India’s religious diversity also strikes the keen observer who spends longer wandering independently (highly NOT recommended) or with local contacts (highly recommended). “The land of 33 million gods” may be a colonial British putdown of Indian polytheism that refuses to die,1 but figuratively, it conveys the impressive diversity of divine forms that Indians embrace in their lives. There are so many different sites of routine worship (from trees with paint and ribbons to hand-carved stone statues of lineage deities to thousand-year-old Brahmin temples financially overseen by state governments), names for the same root divinity, lineage deities galore, etc.
I spent three years as a researcher in the country. During this time, I found the diversity of religious infrastructure impressive. Still, the average level of individual religiosity is not much more than you’ll find among evangelical Christian Americans (but more than post-grad educated punks like me).

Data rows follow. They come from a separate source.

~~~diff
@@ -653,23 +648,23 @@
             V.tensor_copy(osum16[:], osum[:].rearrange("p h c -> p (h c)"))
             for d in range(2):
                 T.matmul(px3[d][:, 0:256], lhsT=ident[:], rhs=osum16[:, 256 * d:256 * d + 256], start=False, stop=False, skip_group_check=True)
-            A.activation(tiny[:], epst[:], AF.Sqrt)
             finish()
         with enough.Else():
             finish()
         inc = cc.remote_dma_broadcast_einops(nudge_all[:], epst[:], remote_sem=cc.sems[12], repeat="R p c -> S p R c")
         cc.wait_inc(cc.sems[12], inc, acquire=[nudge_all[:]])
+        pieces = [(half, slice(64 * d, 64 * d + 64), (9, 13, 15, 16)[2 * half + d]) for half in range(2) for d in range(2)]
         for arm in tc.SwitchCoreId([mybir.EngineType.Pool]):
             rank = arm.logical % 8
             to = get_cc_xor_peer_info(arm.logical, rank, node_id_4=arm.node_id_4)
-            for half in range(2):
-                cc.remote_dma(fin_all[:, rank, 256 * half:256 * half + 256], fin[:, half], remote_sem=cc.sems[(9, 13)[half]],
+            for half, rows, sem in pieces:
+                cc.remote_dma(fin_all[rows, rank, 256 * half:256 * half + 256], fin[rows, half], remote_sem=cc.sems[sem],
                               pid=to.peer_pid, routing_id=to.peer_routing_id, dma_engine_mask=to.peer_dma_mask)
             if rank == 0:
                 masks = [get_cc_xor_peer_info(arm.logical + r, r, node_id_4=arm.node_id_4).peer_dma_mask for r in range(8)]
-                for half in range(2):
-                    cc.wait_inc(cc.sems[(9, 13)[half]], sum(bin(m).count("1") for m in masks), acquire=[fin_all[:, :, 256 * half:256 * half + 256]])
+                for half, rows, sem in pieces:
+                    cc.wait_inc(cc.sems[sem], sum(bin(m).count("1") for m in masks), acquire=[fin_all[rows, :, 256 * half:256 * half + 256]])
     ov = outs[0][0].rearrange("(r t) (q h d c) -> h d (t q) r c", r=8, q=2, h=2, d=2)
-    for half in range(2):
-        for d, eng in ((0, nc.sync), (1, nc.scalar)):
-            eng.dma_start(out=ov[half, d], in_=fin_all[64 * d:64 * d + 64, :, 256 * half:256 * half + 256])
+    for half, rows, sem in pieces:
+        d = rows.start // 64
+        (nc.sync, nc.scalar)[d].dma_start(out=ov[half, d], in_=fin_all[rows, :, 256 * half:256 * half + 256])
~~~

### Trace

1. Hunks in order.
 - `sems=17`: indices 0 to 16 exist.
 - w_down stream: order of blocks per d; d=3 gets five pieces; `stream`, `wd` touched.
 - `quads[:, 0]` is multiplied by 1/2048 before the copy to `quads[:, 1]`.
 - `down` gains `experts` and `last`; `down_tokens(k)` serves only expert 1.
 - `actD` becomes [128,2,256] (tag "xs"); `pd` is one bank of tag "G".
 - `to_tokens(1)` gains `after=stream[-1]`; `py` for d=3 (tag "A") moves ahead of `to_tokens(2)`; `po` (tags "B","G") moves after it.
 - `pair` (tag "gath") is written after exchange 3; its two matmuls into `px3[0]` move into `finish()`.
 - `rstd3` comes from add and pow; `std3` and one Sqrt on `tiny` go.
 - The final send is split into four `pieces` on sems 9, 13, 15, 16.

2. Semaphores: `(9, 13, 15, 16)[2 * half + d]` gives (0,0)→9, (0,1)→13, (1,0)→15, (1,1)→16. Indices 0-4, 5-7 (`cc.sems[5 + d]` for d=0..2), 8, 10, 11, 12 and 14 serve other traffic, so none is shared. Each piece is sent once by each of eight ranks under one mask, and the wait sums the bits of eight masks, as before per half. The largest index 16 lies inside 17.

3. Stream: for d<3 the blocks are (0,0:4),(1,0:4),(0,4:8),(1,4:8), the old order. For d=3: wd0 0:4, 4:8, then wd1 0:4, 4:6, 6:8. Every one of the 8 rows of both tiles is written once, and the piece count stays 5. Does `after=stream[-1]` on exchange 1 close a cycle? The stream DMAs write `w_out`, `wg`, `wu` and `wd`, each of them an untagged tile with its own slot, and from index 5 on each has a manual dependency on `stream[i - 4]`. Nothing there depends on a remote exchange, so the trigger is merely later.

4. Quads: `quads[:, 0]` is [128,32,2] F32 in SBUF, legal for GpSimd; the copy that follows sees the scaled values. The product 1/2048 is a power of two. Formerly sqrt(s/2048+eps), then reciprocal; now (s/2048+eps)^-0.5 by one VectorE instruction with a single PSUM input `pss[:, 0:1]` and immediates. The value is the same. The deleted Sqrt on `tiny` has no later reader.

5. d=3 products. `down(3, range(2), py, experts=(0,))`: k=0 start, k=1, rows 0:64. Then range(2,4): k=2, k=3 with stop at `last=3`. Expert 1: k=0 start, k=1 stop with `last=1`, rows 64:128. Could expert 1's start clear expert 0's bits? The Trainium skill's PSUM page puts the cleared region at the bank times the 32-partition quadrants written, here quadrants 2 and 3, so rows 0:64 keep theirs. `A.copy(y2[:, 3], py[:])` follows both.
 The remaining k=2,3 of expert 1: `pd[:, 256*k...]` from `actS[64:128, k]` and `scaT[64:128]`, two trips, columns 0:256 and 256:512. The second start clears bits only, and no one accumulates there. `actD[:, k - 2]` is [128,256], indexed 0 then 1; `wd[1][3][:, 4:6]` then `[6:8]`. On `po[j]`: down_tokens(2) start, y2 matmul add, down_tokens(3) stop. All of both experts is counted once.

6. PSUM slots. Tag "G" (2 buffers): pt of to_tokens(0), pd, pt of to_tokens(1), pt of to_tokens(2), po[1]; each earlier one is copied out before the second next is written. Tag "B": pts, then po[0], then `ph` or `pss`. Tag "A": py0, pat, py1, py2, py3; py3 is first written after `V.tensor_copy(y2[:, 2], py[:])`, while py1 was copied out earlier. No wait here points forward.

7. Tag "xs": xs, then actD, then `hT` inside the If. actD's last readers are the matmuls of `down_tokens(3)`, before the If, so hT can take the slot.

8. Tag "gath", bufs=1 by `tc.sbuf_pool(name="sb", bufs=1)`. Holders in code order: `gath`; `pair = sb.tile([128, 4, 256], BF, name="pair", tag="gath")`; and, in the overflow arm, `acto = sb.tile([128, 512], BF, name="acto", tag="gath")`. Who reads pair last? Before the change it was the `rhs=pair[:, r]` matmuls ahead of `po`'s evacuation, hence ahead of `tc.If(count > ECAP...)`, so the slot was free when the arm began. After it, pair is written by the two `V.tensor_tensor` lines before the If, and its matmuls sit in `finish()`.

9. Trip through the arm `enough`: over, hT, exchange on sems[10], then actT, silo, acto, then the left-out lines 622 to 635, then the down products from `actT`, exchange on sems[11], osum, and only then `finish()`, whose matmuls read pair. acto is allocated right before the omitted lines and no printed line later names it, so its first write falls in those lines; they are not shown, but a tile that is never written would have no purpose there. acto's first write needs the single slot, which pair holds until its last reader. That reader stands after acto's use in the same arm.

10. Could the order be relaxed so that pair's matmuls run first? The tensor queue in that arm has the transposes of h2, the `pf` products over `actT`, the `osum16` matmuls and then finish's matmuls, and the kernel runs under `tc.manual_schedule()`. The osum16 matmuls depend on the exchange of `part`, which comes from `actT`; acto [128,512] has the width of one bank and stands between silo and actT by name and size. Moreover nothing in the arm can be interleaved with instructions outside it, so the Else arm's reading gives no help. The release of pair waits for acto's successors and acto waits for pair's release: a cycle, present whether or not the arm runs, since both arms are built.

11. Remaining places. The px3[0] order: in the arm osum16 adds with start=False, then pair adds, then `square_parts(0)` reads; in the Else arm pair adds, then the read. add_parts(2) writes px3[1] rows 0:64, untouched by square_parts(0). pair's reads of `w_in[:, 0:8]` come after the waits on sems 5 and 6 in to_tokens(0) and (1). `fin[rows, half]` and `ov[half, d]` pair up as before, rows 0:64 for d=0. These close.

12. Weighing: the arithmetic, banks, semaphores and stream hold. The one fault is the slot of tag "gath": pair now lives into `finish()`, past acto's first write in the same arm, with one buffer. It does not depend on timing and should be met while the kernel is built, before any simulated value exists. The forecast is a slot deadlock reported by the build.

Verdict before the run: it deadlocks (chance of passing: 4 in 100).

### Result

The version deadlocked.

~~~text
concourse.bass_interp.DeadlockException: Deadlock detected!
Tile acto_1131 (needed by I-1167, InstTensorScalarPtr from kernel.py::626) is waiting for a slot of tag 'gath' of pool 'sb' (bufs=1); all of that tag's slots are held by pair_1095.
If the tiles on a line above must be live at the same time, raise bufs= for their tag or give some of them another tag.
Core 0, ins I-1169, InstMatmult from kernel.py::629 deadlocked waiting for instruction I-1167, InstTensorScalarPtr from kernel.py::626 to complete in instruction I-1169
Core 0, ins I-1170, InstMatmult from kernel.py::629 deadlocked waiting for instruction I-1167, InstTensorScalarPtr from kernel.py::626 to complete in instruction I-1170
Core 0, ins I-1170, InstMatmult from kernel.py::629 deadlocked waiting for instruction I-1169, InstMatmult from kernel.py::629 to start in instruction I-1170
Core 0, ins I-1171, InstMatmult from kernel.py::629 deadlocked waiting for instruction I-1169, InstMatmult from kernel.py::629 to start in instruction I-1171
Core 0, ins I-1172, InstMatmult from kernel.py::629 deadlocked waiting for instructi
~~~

Other sources of modern social diversity (not marrying, women marrying in their 30s, not having kids at all as a choice, living together before marriage, etc.) are limited to tiny social worlds in elite cities and non-existent in most of the country.2
The Land of 33 Million Lifestyles
America offers a very different kind of social diversity as its modern anchor - one born of greater socio-economic autonomy afforded its residents, especially American women. Although we do have a large diversity of ethnic origins, I can attest, as a market researcher, that ethnic identity alone explains very little about everyday behavior for most American adults (two exceptions would be African Americans in the South and undocumented immigrants).3 Our urban consumer scapes generally foment rapid assimilation into a world of 33 million lifestyles for all but the most communally offset groups (e.g., the Amish).
Here, I use “lifestyle” as a broad concept marking the social outlook and values shared by those who make identical choices across multiple-choice variables:
household composition
women employed outside the home or not
acceptance of divorce as an option
loyalty to patriarchal gender roles, proportion of diet that is natural/organic, marriage timing, transportation expenses (including the kind of car), hours spent on leisure
tightness of extended family ties (cousins, nephews, aunts, uncles)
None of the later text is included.